Dal ritiro degli istruttori americani l'esercito di Baghdad è privo di addestramento - Obama manda in Iraq 275 uomini

È passato meno di un mese da quando Nouri al-Maliki ha vinto le elezioni politiche conquistando il suo terzo mandato da premier iracheno con le congratulazioni di tutto il mondo occidentale, Stati Uniti in testa. Gli stessi Paesi che nell’ultima settimana hanno chiesto al premier di cambiare politica, di aprire alla minoranza sunnita che proprio Maliki aveva emarginato chiedendo aperture alle quali Washington oggi condiziona quegli aiuti militari forniti fino a ieri senza alcuna contropartita.
A far mutare l’atteggiamento degli Stati Uniti non sono stati fattori politici ma puramente militari: l’invasione del nord del Paese da parte delle milizie qaediste dello Stato Islamico di Iraq e Sham (ISIS)   e soprattutto il tracollo dell’esercito iracheno sbandato su tutti i fronti.

Intere brigate si sono ritirate da Mosul, Tikrit  e altri centri del nord-ovest senza combattere e abbandonando al nemico armi, mezzi ed equipaggiamenti inclusi una ventina di carri armati T-55 e centinaia di veicoli Hummer ceduti dagli americani alle forze di Baghdad.  Nella provincia di al-Anbar è stata registrata un'incursione dei miliziani islamisti siriani del Fronte al-Nusrah che hanno sconfinato in Iraq per attaccare un reparto della 14a divisione irachena  sottraendo loro armi, munizioni e veicoli per poi riparare di nuovo nella base dei jihadisti di Abukamal, in territorio siriano.

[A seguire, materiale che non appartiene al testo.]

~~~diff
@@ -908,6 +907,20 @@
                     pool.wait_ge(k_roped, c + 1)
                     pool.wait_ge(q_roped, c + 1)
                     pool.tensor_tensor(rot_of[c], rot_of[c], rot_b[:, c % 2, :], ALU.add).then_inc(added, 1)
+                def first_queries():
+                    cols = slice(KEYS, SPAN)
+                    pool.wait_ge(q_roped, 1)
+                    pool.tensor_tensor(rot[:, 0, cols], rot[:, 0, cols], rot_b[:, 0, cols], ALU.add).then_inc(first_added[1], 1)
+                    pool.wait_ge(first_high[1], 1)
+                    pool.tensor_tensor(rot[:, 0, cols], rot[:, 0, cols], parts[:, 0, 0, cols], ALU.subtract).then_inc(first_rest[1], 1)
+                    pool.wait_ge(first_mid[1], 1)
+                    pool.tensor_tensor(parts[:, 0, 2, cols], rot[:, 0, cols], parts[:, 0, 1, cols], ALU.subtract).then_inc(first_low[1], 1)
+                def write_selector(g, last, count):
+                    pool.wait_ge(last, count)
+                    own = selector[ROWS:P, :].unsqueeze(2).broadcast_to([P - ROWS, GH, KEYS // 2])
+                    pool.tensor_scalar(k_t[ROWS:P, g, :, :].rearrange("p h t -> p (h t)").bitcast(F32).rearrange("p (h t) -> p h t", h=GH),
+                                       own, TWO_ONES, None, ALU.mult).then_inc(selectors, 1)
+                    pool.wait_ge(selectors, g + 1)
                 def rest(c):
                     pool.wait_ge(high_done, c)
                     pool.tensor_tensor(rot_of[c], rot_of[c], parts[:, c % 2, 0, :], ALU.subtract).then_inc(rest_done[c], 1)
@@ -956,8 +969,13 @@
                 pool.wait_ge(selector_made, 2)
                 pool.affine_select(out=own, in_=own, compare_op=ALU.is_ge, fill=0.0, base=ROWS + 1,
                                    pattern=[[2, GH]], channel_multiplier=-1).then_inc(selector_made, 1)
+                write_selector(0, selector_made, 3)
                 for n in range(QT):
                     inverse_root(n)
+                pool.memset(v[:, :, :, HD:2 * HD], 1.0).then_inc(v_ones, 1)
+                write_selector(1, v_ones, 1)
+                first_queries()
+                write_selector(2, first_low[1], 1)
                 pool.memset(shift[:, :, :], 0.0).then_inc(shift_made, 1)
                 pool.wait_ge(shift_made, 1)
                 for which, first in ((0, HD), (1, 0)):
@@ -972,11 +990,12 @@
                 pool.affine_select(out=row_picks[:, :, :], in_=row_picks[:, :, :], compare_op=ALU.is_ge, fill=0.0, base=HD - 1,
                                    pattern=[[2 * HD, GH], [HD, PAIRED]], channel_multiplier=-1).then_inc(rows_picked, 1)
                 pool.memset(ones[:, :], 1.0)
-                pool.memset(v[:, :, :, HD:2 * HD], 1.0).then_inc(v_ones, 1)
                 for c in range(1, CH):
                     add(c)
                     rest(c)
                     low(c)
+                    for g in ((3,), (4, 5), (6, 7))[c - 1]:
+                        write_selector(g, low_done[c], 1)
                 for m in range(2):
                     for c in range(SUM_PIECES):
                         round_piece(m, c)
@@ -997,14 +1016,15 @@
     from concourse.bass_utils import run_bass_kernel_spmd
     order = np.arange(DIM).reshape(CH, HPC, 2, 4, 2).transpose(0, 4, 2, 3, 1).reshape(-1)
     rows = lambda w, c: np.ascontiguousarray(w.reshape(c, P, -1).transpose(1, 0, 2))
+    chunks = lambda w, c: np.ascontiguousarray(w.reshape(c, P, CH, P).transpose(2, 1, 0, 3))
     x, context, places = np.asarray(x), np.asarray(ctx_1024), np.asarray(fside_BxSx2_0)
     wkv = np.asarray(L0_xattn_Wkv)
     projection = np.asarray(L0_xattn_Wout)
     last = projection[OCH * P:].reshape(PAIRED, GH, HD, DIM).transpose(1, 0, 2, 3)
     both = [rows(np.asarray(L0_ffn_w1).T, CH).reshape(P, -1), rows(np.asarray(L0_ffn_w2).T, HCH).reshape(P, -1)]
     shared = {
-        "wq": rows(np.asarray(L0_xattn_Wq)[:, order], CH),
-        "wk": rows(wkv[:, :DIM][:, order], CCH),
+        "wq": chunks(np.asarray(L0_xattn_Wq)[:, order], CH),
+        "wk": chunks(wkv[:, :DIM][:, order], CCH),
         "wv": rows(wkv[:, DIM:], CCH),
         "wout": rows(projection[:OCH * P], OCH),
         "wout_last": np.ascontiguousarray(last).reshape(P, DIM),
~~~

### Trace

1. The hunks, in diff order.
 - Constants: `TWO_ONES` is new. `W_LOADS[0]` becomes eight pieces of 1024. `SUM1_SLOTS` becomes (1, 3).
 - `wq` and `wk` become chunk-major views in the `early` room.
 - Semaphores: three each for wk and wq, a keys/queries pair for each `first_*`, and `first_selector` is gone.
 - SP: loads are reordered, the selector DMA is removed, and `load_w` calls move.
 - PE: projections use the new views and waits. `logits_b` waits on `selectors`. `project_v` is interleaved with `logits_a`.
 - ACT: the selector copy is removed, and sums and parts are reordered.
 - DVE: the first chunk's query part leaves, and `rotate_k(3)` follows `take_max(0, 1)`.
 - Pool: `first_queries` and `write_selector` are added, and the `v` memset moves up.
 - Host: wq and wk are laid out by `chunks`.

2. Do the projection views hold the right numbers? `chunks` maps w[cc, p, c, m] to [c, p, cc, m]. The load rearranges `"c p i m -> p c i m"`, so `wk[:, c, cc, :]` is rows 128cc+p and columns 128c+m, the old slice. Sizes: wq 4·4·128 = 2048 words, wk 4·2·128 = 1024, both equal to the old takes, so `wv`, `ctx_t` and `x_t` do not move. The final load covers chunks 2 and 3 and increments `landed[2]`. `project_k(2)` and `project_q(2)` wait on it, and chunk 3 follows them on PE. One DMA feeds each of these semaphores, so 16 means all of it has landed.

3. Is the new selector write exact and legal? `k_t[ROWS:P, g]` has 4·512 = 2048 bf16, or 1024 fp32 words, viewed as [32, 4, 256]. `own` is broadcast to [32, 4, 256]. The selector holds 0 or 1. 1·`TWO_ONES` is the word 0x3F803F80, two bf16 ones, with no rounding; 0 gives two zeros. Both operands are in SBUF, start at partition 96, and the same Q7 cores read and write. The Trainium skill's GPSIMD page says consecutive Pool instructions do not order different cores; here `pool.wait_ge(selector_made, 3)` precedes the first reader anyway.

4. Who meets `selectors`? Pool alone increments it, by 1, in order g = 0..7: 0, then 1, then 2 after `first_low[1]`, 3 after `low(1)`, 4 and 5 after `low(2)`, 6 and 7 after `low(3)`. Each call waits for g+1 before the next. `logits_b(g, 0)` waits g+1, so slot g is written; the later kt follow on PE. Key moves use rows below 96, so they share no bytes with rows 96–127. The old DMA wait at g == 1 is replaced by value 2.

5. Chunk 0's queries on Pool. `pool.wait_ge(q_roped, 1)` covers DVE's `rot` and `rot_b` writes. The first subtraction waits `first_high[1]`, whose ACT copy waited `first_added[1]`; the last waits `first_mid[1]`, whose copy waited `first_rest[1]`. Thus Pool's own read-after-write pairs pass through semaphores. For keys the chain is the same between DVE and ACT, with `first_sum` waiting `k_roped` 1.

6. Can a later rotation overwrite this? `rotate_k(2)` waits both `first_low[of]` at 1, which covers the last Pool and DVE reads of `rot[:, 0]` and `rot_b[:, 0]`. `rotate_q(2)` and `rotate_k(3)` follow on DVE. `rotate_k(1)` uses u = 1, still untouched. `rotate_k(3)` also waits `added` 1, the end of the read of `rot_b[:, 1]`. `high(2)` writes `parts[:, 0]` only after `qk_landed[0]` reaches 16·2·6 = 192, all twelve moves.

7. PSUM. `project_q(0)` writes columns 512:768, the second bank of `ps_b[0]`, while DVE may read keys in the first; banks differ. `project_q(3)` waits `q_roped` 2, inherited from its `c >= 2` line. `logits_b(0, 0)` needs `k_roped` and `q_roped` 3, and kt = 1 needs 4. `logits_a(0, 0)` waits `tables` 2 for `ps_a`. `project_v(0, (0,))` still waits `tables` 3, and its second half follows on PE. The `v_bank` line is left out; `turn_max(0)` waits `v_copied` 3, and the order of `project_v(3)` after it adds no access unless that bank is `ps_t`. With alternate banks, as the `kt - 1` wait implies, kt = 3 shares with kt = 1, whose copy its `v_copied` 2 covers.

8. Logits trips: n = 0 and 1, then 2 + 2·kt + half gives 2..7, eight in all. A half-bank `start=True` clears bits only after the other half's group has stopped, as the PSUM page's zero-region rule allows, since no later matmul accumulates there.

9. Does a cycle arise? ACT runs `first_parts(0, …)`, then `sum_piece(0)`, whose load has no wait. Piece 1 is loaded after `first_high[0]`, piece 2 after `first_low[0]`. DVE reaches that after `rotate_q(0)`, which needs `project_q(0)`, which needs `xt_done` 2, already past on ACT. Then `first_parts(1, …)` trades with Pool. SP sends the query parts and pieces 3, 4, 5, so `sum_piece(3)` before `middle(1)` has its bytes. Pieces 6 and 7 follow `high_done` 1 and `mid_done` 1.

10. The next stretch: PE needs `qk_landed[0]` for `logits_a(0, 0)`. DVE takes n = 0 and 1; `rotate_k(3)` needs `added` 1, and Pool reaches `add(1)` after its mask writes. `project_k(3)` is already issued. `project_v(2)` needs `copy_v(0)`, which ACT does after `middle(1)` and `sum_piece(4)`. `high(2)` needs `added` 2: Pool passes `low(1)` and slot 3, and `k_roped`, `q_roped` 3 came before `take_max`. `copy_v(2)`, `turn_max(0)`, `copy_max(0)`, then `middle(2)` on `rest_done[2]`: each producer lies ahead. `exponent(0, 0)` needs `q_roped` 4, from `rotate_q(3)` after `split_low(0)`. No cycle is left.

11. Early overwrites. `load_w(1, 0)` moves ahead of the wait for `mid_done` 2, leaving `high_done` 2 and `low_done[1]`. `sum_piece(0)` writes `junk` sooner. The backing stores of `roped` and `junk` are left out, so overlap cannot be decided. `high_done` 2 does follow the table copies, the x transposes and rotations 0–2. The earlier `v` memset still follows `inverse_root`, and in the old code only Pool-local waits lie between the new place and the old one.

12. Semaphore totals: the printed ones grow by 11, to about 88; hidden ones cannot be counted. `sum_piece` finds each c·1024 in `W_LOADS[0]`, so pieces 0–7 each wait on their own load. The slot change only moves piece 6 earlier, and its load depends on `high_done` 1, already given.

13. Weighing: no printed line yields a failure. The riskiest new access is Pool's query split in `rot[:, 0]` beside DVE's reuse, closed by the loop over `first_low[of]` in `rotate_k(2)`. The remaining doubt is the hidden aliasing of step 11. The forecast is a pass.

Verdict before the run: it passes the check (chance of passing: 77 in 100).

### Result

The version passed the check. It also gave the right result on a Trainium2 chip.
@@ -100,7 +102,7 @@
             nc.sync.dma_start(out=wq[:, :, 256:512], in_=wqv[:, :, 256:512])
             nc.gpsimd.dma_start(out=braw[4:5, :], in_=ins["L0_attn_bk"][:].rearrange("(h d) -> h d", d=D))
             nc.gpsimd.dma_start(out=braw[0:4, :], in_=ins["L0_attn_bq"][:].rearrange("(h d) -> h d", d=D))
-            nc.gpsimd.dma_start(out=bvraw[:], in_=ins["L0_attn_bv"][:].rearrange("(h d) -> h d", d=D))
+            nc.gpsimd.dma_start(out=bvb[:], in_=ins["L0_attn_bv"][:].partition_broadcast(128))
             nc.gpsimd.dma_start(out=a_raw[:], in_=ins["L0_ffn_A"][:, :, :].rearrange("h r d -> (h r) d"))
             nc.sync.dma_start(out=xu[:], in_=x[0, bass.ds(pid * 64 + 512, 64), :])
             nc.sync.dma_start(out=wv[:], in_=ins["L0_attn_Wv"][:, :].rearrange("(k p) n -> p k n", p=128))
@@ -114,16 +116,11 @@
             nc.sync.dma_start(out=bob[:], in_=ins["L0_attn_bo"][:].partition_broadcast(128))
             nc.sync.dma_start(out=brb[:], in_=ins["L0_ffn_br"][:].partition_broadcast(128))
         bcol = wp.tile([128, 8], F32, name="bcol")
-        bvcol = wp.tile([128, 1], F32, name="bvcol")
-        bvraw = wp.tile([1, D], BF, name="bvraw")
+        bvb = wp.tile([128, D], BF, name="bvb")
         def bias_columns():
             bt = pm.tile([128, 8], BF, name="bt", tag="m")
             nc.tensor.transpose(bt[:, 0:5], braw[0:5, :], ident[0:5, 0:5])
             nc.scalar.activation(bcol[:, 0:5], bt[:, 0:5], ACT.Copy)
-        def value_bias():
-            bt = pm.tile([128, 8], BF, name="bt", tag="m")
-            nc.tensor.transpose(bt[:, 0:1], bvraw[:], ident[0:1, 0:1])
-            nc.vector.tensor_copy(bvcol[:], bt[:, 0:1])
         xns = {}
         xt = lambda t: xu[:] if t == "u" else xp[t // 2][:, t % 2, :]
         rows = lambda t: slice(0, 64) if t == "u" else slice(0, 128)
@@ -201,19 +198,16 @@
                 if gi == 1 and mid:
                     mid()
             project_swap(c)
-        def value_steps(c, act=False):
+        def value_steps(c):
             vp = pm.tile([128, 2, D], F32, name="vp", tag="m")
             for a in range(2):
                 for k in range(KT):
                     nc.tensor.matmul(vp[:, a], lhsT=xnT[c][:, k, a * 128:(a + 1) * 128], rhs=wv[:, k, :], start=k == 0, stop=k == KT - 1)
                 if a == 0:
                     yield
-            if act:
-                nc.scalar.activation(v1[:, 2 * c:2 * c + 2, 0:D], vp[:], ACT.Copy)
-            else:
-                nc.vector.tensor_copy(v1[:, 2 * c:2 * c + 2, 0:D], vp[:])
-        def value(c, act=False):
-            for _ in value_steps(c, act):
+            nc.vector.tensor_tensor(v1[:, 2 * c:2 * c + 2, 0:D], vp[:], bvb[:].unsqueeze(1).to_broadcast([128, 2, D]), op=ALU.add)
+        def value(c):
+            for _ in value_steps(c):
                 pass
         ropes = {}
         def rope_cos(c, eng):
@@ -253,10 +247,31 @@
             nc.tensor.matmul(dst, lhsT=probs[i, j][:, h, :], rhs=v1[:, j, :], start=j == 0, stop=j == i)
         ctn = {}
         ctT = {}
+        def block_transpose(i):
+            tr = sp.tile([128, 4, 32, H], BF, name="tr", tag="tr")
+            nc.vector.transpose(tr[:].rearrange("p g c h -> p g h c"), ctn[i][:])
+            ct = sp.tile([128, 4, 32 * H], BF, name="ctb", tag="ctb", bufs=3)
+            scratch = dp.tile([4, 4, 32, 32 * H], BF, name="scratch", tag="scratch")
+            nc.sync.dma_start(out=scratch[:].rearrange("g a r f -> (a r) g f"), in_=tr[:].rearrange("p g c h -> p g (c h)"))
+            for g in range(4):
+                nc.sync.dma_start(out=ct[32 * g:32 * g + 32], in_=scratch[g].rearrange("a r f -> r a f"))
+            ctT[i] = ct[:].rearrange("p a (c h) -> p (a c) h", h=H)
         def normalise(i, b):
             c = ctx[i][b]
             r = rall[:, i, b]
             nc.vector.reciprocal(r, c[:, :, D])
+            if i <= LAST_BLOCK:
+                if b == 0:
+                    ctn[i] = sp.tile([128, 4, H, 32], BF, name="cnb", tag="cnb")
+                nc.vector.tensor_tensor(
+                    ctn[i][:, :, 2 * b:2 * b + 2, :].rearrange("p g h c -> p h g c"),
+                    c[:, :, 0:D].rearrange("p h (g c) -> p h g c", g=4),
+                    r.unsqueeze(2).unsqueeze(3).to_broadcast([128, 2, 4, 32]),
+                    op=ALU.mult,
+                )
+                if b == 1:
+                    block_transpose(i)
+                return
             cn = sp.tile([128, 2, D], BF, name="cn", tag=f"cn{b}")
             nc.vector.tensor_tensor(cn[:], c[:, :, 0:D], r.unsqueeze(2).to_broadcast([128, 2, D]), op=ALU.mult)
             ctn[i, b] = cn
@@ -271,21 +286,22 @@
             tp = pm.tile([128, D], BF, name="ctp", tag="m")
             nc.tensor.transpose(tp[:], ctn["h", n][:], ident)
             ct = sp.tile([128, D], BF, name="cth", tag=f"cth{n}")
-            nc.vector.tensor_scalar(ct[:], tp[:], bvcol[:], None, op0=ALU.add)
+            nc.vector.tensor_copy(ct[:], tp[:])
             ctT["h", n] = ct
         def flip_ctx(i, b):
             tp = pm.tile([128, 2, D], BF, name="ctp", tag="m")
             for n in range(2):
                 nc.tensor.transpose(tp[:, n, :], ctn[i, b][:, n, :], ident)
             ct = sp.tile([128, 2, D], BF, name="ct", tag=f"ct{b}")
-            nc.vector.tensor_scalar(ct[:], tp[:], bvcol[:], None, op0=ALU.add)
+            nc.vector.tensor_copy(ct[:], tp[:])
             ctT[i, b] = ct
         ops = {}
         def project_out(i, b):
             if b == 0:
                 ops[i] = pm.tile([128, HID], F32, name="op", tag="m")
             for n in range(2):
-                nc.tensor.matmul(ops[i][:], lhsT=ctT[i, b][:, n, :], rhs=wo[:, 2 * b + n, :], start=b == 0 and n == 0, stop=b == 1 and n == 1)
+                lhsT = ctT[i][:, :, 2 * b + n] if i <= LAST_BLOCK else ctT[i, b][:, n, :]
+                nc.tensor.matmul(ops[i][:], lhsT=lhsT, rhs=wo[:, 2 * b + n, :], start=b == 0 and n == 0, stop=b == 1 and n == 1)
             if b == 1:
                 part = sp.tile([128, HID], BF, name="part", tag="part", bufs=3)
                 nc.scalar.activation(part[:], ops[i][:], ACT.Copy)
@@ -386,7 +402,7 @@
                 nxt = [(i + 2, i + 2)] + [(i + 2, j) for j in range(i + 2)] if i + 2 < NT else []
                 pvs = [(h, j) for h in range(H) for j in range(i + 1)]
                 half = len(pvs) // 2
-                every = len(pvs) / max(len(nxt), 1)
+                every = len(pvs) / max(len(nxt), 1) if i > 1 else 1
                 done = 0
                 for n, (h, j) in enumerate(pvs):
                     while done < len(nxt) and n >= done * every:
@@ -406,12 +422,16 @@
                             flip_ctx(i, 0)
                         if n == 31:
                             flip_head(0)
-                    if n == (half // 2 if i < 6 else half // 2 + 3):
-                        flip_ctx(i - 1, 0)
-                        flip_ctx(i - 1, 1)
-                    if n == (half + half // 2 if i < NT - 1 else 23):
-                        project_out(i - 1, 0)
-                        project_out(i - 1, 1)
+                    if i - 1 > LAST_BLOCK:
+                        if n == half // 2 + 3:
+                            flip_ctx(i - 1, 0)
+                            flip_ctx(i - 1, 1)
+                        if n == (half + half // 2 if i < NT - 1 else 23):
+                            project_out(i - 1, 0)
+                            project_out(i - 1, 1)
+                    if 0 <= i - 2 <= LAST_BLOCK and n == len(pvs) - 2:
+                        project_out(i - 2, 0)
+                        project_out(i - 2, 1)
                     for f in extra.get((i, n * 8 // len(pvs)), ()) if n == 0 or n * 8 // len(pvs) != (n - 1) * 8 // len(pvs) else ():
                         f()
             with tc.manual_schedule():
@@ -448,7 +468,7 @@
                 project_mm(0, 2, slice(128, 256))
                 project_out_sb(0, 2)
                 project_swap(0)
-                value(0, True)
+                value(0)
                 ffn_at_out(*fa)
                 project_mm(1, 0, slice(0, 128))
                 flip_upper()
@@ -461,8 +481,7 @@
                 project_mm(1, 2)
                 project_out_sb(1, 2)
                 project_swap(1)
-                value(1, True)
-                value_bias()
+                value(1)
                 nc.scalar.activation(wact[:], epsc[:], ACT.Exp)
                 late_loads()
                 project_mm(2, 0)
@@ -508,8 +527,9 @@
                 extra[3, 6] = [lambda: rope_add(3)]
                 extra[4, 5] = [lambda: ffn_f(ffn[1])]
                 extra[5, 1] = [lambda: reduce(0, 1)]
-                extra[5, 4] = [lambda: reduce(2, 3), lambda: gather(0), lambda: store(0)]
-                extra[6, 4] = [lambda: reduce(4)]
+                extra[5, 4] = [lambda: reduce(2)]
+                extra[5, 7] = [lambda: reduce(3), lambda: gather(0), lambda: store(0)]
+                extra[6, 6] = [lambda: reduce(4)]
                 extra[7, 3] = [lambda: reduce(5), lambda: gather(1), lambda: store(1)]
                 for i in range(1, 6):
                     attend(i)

Il collasso dell’esercito iracheno, che sta oggi costringendo il governo ad armare i civili e ad affidare la difesa di Baghdad alle milizie dei gruppi radicali sciiti, non costituisce però un evento improvviso. Quando a gennaio le forze dell’ISIS provenienti dalla Siria espugnarono Fallujah e Ramadi le truppe irachene  non riuscirono a sconfiggerle pur schierando sul campo 42 mila dei 270 mila soldati che componevano l’esercito di Baghdad pima degli ultimi rovesci. Migliaia di soldati, soprattutto sunniti, disertarono a un ritmo ritenuto preoccupante da un rapporto pubblicato nel maggio scorso dal Washington Post che citava fonti irachene. Se i soldati sunniti non intendevano combattere per uno Stato che li emarginava   anche le reclute sciite inviate a rimpiazzarli si sono date spesso alla fuga dopo i primi scontri con gli esperti miliziani dell’ISIS, veterani di mille battaglie.
L’esercito iracheno, disciolto dagli americani dopo la caduta di Saddam, Hussein e ricostituito nel 2004 è stato formato dagli istruttori alleati (anche italiani) come forza anti-guerriglia e come tale ha operato con crescente successo fino al ritiro delle truppe UUSA e Nato, alla fine del 2011. Da allora le forze armate hanno assunto le caratteristiche di tutta la pubblica amministrazione irachena caratterizzata da corruzione, inefficienza e clientelismo. I fondi per l’addestramento dei reparti sono finiti in molti casi nelle tasche dei generali spesso nominati per amicizie e intese tra i clan sciiti mentre è stata spesa una fortuna per acquisire in Russia, Ucraina e Stati Uniti missili, aerei, carri armati ed elicotteri che nessun militare iracheno sa impiegare. 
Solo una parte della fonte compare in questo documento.